Jennifer Stamps, a graduate student in the McKnight Brain Institute Center for Smell and Taste and the University of Florida came up with the idea of using peanut butter as a testing method, and presented the theory to Kenneth Heilman, a professor of neurology at the University of Florida. So what’s the connection between smell and Alzheimer’s?

The ability to smell is associated with the first cranial nerve and is often the first one to be degraded in cognitive decline. Peanut butter is what you call a “pure odorant”, so it is only detected by the olfactory nerve and is very easy to access.

“Dr. Heilman said, ‘If you can come up with something quick and inexpensive, we can do it,’” Stamps says.

Basically, they asked patients to participate of this test, which only included a tablespoon and a ruler. The patient closed his or her eyes and mouth and blocked one nostril while the clinician opened the peanut butter container and placed it close to the open nostril. The clinician then moved the peanut butter 1 cm closer to the nostril and asked the patient if he/she felt the peanut butter smell, then repeated the entire procedure with the other nostril, after a 90 second period delay. People with early stages of Alzheimer’s had a dramatic difference between the left and right nostril performance – the left nostril was impaired, detecting the smell at an average of 10 cm closer.

In other types of dementia, the patients had almost no difference between the left and right nostril.

“At the moment, we can use this test to confirm diagnosis,” Stamps says. “But we plan to study patients with mild cognitive impairment to see if this test might be used to predict which patients are going to get Alzheimer’s disease.”
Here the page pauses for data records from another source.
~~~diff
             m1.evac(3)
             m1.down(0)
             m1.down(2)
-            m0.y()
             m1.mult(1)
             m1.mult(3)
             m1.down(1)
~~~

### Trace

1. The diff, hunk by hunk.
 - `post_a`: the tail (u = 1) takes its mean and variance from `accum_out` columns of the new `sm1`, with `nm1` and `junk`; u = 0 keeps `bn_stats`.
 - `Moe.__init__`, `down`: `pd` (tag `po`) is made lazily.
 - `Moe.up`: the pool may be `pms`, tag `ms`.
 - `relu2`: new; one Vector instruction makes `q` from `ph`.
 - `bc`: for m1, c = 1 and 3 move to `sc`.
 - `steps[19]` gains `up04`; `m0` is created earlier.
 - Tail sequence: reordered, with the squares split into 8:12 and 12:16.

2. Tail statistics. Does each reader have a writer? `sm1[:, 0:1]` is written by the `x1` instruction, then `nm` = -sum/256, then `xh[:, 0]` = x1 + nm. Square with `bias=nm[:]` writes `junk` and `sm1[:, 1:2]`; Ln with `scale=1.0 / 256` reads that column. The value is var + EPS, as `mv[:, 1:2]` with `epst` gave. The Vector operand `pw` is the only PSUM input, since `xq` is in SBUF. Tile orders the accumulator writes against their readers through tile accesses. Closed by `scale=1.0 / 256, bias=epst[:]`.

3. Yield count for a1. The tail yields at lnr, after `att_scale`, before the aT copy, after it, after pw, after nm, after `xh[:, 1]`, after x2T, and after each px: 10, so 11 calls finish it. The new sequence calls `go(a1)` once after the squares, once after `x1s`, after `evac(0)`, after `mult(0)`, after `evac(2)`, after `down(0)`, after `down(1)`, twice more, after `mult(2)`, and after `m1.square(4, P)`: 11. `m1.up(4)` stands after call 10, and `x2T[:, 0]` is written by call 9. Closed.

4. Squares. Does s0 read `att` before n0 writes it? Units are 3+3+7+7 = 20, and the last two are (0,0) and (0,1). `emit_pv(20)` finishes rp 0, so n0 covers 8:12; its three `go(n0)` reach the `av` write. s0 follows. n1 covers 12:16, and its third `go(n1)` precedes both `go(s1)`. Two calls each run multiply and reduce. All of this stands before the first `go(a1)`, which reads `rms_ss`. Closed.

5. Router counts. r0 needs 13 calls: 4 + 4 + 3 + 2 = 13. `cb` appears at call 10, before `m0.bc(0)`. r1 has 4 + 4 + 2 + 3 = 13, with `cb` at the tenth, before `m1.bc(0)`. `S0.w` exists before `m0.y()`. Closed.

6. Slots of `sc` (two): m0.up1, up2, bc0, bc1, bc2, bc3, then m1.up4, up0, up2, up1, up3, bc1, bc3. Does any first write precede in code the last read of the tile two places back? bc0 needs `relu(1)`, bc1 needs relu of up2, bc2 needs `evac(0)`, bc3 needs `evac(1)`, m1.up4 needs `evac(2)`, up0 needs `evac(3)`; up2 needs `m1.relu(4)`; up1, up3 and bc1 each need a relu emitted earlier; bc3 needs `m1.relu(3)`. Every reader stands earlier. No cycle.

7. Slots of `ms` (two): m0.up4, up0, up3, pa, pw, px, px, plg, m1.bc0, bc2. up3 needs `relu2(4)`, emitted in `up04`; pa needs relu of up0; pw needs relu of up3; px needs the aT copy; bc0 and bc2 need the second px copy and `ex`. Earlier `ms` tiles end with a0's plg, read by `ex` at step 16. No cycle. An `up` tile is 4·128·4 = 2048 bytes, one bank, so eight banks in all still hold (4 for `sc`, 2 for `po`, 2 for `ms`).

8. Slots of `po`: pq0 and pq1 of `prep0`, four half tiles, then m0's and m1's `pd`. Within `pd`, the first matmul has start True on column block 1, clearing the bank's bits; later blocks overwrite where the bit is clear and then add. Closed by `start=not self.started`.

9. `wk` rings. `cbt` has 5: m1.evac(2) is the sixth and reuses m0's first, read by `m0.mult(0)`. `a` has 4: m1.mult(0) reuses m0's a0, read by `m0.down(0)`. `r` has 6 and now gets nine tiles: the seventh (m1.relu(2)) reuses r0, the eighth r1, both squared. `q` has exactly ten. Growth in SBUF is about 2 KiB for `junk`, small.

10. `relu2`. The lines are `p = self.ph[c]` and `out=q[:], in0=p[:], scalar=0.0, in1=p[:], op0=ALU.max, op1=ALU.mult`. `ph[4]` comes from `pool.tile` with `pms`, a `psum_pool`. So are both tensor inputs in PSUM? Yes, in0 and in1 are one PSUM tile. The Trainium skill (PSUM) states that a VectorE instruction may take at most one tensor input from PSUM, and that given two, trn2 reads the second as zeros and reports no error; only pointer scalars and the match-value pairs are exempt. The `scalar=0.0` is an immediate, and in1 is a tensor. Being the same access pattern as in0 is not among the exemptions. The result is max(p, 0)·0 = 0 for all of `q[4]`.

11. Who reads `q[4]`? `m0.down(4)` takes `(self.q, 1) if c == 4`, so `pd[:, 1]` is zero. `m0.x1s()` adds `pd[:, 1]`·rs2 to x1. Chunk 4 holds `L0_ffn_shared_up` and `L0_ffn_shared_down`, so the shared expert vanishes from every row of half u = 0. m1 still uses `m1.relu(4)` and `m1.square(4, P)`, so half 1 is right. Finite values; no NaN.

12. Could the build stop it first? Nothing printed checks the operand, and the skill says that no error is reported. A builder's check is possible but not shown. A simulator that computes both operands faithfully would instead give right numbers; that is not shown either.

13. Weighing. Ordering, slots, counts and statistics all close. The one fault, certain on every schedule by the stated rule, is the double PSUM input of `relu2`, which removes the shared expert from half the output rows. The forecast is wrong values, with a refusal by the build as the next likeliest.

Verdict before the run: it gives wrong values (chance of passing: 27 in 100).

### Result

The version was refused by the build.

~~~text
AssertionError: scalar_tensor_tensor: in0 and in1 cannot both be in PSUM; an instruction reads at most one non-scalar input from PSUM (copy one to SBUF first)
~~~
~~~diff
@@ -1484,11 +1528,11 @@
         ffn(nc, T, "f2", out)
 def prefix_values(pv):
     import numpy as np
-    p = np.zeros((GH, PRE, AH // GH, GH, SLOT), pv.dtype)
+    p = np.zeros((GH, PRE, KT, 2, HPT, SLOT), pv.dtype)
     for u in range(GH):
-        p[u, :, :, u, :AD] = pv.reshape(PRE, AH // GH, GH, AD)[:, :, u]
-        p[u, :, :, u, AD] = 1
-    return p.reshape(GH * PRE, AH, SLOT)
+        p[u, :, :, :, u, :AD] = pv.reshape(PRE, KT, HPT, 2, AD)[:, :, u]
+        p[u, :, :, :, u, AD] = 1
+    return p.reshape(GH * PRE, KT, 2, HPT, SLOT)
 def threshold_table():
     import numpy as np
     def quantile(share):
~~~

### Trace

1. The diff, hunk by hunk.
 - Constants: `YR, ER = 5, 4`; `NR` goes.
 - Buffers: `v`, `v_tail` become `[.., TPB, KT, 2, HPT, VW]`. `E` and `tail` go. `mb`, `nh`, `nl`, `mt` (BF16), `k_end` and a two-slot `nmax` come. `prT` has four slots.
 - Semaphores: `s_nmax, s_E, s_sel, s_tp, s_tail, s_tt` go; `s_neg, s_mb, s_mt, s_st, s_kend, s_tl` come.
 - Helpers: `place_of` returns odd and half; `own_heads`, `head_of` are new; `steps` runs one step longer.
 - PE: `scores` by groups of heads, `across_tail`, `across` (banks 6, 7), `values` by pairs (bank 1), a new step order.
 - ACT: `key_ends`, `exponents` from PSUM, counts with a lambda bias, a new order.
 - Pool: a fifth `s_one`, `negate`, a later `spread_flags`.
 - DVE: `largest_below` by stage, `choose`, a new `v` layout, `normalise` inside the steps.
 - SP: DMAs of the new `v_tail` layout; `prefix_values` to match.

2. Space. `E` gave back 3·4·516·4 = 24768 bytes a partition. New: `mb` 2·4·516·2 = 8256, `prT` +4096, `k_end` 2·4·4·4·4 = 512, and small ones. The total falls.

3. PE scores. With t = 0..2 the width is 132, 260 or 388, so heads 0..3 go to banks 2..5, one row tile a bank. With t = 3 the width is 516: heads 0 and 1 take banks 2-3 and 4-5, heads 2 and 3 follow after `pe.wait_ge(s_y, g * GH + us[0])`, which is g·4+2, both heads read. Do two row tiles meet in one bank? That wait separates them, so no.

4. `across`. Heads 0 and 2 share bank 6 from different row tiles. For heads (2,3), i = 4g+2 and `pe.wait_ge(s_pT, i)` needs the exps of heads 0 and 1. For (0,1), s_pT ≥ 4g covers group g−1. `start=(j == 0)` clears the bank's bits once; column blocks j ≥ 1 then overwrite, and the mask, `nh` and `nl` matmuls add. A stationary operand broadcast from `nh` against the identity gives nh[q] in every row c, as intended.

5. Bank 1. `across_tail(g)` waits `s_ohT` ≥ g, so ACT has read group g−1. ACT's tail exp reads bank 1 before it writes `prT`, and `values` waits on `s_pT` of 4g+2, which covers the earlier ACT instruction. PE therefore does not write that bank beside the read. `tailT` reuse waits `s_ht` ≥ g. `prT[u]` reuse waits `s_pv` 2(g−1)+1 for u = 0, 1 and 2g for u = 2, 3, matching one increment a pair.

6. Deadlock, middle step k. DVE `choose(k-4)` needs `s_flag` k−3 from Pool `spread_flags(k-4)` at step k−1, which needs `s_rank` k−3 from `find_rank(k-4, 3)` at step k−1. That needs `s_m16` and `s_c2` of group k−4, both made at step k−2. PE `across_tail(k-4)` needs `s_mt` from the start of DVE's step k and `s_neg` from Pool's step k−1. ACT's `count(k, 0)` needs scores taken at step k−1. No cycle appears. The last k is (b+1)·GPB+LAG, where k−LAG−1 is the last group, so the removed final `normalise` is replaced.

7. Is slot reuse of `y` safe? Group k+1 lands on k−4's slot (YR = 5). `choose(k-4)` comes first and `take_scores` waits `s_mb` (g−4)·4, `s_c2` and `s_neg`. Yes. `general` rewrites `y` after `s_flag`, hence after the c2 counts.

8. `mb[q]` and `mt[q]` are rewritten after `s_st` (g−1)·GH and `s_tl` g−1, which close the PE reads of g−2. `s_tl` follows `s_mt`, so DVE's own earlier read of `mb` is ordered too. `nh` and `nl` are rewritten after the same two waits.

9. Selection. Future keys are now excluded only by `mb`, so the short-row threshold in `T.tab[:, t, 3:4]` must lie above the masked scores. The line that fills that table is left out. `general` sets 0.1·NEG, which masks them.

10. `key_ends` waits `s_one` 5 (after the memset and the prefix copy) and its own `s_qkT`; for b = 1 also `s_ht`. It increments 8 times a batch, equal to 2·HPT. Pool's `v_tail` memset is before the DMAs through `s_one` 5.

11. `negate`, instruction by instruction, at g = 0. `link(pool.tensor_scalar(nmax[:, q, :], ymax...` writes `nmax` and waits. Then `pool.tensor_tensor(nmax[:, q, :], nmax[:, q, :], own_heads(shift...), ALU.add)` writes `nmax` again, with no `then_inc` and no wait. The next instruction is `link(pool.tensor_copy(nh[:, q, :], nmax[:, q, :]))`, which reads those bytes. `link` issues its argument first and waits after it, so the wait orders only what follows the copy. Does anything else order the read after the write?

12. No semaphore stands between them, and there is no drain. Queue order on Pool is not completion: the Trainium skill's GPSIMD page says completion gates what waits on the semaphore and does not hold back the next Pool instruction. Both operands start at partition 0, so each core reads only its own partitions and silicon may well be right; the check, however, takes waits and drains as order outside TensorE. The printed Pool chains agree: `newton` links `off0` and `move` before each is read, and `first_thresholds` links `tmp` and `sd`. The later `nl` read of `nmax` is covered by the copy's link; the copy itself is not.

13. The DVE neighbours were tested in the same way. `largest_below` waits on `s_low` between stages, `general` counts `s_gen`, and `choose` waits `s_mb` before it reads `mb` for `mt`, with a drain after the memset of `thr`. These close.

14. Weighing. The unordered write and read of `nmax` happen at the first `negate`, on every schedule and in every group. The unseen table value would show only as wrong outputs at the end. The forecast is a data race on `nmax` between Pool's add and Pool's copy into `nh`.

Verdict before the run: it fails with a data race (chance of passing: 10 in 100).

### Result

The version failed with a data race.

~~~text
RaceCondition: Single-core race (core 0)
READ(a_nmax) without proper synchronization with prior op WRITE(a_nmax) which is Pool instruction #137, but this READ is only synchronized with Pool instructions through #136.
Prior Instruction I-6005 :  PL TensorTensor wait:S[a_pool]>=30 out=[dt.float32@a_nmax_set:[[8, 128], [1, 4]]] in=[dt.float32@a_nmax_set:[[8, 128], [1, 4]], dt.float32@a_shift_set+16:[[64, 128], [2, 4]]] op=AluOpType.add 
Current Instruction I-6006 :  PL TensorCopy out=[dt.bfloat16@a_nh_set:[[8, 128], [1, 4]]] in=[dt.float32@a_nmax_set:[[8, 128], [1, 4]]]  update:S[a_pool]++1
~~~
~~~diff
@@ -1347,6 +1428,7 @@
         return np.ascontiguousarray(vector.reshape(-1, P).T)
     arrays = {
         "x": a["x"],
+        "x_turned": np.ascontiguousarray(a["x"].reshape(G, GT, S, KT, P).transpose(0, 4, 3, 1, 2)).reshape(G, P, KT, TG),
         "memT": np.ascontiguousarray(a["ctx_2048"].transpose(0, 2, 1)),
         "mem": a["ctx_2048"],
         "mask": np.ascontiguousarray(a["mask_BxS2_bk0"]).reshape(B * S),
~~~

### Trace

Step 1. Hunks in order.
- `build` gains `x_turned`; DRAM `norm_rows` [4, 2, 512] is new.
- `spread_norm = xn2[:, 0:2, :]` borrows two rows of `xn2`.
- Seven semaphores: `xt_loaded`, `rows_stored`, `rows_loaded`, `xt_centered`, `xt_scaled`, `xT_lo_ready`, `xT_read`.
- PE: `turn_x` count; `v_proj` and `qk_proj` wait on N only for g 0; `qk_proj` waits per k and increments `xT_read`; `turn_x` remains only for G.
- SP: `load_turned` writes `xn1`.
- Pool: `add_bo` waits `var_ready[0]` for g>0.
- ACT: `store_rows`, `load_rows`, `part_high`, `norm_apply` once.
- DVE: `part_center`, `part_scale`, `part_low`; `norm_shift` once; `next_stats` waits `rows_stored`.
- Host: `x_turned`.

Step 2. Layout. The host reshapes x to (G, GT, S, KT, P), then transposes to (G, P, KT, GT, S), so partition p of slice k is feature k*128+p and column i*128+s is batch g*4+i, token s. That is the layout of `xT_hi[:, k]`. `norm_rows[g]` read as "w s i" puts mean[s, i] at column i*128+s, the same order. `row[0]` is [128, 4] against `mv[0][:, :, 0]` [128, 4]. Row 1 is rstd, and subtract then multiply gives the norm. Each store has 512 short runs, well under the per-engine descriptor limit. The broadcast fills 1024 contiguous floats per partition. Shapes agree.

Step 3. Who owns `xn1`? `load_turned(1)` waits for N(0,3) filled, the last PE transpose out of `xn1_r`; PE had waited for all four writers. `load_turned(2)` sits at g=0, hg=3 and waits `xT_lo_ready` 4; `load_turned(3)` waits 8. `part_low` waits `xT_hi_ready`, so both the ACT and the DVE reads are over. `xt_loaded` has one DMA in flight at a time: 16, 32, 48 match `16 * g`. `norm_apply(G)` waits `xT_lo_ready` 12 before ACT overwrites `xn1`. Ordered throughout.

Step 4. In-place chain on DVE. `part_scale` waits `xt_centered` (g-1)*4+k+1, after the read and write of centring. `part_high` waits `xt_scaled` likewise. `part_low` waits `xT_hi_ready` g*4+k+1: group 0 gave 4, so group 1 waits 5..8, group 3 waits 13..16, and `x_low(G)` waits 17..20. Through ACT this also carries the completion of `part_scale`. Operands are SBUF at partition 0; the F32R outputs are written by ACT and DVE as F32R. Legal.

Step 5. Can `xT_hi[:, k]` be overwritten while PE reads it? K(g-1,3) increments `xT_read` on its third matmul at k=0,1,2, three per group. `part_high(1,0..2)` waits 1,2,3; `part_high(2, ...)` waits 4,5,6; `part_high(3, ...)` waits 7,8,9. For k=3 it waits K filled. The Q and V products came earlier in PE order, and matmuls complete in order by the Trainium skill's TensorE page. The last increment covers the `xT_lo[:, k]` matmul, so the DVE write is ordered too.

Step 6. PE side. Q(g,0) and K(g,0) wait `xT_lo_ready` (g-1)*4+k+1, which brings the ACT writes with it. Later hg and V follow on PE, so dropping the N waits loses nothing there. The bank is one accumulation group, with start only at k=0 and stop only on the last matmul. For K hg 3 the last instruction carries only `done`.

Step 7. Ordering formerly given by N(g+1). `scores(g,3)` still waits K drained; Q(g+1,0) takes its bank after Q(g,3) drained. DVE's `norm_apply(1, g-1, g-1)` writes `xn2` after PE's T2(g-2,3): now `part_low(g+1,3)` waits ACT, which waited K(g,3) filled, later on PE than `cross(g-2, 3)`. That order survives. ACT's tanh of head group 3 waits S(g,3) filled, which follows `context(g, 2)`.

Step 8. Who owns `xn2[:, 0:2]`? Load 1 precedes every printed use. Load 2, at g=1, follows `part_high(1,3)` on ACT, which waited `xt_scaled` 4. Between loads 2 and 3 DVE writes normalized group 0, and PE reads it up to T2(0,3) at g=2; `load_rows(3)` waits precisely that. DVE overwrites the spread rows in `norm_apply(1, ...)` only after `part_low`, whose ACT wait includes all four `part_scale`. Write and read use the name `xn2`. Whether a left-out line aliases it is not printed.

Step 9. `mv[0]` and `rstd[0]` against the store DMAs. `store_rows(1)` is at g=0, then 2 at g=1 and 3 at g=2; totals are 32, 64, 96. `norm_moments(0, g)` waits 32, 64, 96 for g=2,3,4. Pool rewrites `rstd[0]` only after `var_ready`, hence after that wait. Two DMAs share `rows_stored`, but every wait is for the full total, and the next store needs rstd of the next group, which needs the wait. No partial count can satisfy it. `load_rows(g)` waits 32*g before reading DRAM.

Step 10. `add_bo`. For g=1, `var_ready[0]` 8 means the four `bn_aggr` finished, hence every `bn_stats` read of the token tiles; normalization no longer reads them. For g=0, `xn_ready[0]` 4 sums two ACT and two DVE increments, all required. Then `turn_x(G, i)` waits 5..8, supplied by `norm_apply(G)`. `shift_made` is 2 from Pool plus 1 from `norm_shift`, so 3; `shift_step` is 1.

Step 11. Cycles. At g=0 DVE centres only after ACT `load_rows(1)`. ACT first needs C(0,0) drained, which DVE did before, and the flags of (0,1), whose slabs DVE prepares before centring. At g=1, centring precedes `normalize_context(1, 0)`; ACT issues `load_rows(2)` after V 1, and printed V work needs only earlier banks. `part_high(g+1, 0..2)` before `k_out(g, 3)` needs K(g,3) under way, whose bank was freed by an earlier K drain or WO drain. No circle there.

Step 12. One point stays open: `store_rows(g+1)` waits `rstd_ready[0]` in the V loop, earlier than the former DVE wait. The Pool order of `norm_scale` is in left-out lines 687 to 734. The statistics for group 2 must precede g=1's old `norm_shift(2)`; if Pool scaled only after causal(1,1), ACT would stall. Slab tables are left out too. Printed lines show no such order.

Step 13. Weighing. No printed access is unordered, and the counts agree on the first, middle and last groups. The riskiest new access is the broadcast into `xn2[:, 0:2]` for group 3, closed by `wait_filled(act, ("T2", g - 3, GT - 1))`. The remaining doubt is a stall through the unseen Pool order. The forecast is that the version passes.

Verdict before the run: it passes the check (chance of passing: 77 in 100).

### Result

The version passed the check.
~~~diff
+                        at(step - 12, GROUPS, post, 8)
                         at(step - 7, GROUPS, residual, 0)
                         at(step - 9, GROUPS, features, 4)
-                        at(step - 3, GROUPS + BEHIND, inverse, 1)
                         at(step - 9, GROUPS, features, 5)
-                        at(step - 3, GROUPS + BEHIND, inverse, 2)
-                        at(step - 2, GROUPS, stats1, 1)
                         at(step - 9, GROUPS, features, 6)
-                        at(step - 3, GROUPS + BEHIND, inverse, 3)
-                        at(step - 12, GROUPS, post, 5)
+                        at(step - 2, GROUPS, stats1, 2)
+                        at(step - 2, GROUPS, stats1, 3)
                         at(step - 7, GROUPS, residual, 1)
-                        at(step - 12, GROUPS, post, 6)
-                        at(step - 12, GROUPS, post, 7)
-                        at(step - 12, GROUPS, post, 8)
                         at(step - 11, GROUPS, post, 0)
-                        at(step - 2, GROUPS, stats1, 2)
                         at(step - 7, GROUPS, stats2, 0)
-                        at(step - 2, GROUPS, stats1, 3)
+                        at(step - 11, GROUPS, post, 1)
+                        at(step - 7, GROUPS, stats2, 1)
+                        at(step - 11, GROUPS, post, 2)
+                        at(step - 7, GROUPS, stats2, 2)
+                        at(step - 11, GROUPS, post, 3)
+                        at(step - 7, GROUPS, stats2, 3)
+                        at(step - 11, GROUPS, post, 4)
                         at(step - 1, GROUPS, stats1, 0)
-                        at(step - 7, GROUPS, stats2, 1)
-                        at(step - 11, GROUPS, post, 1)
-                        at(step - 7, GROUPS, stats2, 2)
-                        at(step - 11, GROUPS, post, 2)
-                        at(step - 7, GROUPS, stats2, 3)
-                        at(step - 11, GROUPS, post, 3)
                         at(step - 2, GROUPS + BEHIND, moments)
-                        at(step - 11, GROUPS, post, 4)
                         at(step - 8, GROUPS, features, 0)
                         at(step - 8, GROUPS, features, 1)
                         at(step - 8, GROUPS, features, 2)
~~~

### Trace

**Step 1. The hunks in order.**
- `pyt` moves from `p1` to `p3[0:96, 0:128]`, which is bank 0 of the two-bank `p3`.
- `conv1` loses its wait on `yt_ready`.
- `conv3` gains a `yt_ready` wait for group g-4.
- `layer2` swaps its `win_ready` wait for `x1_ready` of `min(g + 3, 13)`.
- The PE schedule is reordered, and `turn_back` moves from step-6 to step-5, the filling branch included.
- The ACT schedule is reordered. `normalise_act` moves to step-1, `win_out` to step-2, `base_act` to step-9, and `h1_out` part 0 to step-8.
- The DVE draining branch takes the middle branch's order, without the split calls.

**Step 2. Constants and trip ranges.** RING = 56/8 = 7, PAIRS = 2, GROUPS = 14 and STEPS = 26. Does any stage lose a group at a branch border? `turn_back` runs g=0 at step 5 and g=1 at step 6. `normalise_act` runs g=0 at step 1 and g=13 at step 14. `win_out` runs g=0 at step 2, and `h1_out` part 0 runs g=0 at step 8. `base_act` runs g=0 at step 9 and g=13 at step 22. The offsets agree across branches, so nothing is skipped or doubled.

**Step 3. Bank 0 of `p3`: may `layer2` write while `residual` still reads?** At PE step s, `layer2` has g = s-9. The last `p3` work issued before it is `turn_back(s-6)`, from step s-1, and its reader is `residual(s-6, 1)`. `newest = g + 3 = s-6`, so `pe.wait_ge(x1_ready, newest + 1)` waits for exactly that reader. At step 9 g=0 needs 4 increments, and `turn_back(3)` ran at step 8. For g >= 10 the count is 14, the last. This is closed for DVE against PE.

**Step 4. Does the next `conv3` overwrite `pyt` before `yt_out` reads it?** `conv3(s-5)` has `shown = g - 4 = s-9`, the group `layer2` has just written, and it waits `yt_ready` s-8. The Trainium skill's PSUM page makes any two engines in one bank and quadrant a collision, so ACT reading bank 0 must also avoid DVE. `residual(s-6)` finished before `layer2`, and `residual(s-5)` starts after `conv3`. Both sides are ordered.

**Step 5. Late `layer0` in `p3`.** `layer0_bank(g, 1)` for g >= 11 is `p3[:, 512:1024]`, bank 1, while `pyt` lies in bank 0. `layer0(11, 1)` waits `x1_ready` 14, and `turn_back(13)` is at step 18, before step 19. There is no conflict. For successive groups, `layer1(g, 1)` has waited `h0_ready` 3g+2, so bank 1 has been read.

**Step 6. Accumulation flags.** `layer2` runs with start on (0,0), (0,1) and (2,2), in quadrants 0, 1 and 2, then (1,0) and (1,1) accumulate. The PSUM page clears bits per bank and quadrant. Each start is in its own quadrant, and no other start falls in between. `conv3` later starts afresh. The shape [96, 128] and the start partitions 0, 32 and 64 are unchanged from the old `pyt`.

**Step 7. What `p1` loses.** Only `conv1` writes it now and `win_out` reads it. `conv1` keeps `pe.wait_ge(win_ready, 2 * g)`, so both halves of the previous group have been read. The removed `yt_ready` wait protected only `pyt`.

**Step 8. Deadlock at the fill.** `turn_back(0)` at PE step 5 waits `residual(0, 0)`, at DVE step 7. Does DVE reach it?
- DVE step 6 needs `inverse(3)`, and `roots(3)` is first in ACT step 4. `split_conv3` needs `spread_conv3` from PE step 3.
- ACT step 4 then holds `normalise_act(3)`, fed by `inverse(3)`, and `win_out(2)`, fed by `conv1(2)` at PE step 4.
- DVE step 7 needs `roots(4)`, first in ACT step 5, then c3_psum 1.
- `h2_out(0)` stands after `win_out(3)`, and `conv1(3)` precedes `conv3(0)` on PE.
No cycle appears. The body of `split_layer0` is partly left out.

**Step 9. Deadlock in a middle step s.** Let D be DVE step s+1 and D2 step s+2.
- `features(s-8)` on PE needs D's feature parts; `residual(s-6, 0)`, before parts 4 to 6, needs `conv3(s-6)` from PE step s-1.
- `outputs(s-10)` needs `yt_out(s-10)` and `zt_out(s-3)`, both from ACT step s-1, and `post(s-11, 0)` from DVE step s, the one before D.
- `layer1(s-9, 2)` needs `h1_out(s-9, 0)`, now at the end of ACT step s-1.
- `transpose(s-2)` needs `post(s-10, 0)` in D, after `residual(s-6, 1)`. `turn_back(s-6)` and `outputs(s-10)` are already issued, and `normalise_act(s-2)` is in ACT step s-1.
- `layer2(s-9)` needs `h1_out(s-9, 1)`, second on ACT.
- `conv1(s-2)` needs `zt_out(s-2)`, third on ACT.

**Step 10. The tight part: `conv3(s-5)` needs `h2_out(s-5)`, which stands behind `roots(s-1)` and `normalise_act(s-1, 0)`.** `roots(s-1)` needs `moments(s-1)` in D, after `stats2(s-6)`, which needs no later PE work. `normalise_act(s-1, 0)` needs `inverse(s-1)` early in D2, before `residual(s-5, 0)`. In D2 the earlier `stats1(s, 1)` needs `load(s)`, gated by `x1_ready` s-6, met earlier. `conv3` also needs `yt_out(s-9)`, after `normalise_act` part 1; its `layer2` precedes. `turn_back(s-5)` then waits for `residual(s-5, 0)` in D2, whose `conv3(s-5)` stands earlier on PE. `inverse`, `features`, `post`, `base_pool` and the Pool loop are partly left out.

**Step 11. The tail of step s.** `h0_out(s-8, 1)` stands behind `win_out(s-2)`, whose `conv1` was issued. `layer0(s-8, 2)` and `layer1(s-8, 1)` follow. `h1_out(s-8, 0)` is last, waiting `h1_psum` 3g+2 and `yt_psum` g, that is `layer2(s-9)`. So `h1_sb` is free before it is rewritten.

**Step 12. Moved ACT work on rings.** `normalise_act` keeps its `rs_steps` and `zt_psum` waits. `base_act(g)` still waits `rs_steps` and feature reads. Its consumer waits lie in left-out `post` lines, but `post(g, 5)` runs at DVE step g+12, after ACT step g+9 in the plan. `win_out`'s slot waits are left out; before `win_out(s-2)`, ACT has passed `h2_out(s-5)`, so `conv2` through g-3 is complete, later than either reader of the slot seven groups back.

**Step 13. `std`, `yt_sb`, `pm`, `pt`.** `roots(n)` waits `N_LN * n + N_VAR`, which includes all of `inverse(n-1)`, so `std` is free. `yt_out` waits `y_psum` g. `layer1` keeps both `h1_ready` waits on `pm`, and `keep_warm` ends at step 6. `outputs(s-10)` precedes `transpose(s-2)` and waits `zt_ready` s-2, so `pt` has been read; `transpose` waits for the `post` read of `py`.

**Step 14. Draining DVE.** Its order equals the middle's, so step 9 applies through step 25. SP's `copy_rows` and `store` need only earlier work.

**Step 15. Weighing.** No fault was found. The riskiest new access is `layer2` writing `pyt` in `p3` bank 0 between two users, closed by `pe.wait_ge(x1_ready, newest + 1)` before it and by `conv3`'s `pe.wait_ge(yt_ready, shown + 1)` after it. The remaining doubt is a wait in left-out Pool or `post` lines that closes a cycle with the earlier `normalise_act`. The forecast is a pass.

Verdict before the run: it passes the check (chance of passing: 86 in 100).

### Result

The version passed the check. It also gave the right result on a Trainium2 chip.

This test could be incredibly useful especially in less developed areas of the world, where clinics don’t have access to the equipment necessary to conduct traditional tests.

“We see people with all kinds of memory disorders,” Heilman says. Many tests to confirm a diagnosis of Alzheimer’s disease or other dementias can be time-consuming, costly, or invasive. “This can become an important part of the evaluation process.”